Required action - What you give back must match the data below character for character.

Dataset records:
------------------------

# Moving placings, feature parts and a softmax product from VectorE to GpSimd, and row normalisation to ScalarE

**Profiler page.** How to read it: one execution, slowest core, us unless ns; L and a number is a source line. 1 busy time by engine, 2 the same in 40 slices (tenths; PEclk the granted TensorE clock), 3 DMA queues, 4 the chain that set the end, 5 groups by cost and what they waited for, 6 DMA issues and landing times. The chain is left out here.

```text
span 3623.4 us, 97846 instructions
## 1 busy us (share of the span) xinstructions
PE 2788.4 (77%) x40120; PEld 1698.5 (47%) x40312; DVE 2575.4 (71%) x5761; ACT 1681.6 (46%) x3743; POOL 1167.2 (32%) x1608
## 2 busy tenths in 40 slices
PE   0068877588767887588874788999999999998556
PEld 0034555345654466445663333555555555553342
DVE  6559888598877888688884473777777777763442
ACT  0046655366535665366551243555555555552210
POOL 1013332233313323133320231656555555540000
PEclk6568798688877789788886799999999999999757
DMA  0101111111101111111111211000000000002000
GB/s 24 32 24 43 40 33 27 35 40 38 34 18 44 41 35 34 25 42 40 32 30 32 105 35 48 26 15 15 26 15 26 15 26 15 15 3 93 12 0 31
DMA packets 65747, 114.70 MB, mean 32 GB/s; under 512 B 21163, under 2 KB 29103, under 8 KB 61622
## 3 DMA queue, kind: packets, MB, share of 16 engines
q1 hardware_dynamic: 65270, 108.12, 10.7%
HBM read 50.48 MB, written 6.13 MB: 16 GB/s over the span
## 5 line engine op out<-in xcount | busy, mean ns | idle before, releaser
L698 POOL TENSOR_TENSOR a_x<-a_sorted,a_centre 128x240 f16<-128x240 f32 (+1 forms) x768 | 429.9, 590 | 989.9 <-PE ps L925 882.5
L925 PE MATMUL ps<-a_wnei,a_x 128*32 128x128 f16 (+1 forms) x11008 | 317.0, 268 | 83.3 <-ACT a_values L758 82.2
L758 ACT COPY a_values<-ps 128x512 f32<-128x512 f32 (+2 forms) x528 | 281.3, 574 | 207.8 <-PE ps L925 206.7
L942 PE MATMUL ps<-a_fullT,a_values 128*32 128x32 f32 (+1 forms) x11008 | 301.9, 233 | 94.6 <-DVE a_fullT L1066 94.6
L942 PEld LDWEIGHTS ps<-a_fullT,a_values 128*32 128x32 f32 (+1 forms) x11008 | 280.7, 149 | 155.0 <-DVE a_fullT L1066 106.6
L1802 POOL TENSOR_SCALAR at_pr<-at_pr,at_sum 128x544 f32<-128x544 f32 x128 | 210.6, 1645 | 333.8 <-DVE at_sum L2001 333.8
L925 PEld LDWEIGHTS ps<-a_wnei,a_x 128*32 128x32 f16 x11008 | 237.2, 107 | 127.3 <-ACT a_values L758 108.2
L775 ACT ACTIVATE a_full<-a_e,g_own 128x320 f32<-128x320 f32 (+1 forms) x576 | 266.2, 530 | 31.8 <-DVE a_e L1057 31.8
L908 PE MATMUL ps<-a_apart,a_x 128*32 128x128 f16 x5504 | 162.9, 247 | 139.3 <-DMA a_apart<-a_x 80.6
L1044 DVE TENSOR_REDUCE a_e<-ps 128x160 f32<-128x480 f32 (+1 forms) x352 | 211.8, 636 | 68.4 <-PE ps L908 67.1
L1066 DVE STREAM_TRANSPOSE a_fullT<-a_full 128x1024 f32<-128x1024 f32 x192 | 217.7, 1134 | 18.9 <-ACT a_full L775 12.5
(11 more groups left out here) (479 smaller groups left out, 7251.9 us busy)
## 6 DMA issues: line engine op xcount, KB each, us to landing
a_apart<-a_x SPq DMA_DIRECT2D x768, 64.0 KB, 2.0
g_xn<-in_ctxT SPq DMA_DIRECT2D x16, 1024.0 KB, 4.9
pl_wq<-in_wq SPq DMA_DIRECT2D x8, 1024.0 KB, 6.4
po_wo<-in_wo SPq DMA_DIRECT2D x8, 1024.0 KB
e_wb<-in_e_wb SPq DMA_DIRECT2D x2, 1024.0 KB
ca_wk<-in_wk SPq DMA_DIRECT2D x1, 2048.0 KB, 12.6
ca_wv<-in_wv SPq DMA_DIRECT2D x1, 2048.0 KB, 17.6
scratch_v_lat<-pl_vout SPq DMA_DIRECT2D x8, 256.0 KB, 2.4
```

------------------------

Solution to this task -
# Moving placings, feature parts and a softmax product from VectorE to GpSimd, and row normalisation to ScalarE

**Profiler page.** How to read it: one execution, slowest core, us unless ns; L and a number is a source line. 1 busy time by engine, 2 the same in 40 slices (tenths; PEclk the granted TensorE clock), 3 DMA queues, 4 the chain that set the end, 5 groups by cost and what they waited for, 6 DMA issues and landing times. The chain is left out here.

```text
span 3623.4 us, 97846 instructions
## 1 busy us (share of the span) xinstructions
PE 2788.4 (77%) x40120; PEld 1698.5 (47%) x40312; DVE 2575.4 (71%) x5761; ACT 1681.6 (46%) x3743; POOL 1167.2 (32%) x1608
## 2 busy tenths in 40 slices
PE   0068877588767887588874788999999999998556
PEld 0034555345654466445663333555555555553342
DVE  6559888598877888688884473777777777763442
ACT  0046655366535665366551243555555555552210
POOL 1013332233313323133320231656555555540000
PEclk6568798688877789788886799999999999999757
DMA  0101111111101111111111211000000000002000
GB/s 24 32 24 43 40 33 27 35 40 38 34 18 44 41 35 34 25 42 40 32 30 32 105 35 48 26 15 15 26 15 26 15 26 15 15 3 93 12 0 31
DMA packets 65747, 114.70 MB, mean 32 GB/s; under 512 B 21163, under 2 KB 29103, under 8 KB 61622
## 3 DMA queue, kind: packets, MB, share of 16 engines
q1 hardware_dynamic: 65270, 108.12, 10.7%
HBM read 50.48 MB, written 6.13 MB: 16 GB/s over the span
## 5 line engine op out<-in xcount | busy, mean ns | idle before, releaser
L698 POOL TENSOR_TENSOR a_x<-a_sorted,a_centre 128x240 f16<-128x240 f32 (+1 forms) x768 | 429.9, 590 | 989.9 <-PE ps L925 882.5
L925 PE MATMUL ps<-a_wnei,a_x 128*32 128x128 f16 (+1 forms) x11008 | 317.0, 268 | 83.3 <-ACT a_values L758 82.2
L758 ACT COPY a_values<-ps 128x512 f32<-128x512 f32 (+2 forms) x528 | 281.3, 574 | 207.8 <-PE ps L925 206.7
L942 PE MATMUL ps<-a_fullT,a_values 128*32 128x32 f32 (+1 forms) x11008 | 301.9, 233 | 94.6 <-DVE a_fullT L1066 94.6
L942 PEld LDWEIGHTS ps<-a_fullT,a_values 128*32 128x32 f32 (+1 forms) x11008 | 280.7, 149 | 155.0 <-DVE a_fullT L1066 106.6
L1802 POOL TENSOR_SCALAR at_pr<-at_pr,at_sum 128x544 f32<-128x544 f32 x128 | 210.6, 1645 | 333.8 <-DVE at_sum L2001 333.8
L925 PEld LDWEIGHTS ps<-a_wnei,a_x 128*32 128x32 f16 x11008 | 237.2, 107 | 127.3 <-ACT a_values L758 108.2
L775 ACT ACTIVATE a_full<-a_e,g_own 128x320 f32<-128x320 f32 (+1 forms) x576 | 266.2, 530 | 31.8 <-DVE a_e L1057 31.8
L908 PE MATMUL ps<-a_apart,a_x 128*32 128x128 f16 x5504 | 162.9, 247 | 139.3 <-DMA a_apart<-a_x 80.6
L1044 DVE TENSOR_REDUCE a_e<-ps 128x160 f32<-128x480 f32 (+1 forms) x352 | 211.8, 636 | 68.4 <-PE ps L908 67.1
L1066 DVE STREAM_TRANSPOSE a_fullT<-a_full 128x1024 f32<-128x1024 f32 x192 | 217.7, 1134 | 18.9 <-ACT a_full L775 12.5
(11 more groups left out here) (479 smaller groups left out, 7251.9 us busy)
## 6 DMA issues: line engine op xcount, KB each, us to landing
a_apart<-a_x SPq DMA_DIRECT2D x768, 64.0 KB, 2.0
g_xn<-in_ctxT SPq DMA_DIRECT2D x16, 1024.0 KB, 4.9
pl_wq<-in_wq SPq DMA_DIRECT2D x8, 1024.0 KB, 6.4
po_wo<-in_wo SPq DMA_DIRECT2D x8, 1024.0 KB
e_wb<-in_e_wb SPq DMA_DIRECT2D x2, 1024.0 KB
ca_wk<-in_wk SPq DMA_DIRECT2D x1, 2048.0 KB, 12.6
ca_wv<-in_wv SPq DMA_DIRECT2D x1, 2048.0 KB, 17.6
scratch_v_lat<-pl_vout SPq DMA_DIRECT2D x8, 256.0 KB, 2.4
```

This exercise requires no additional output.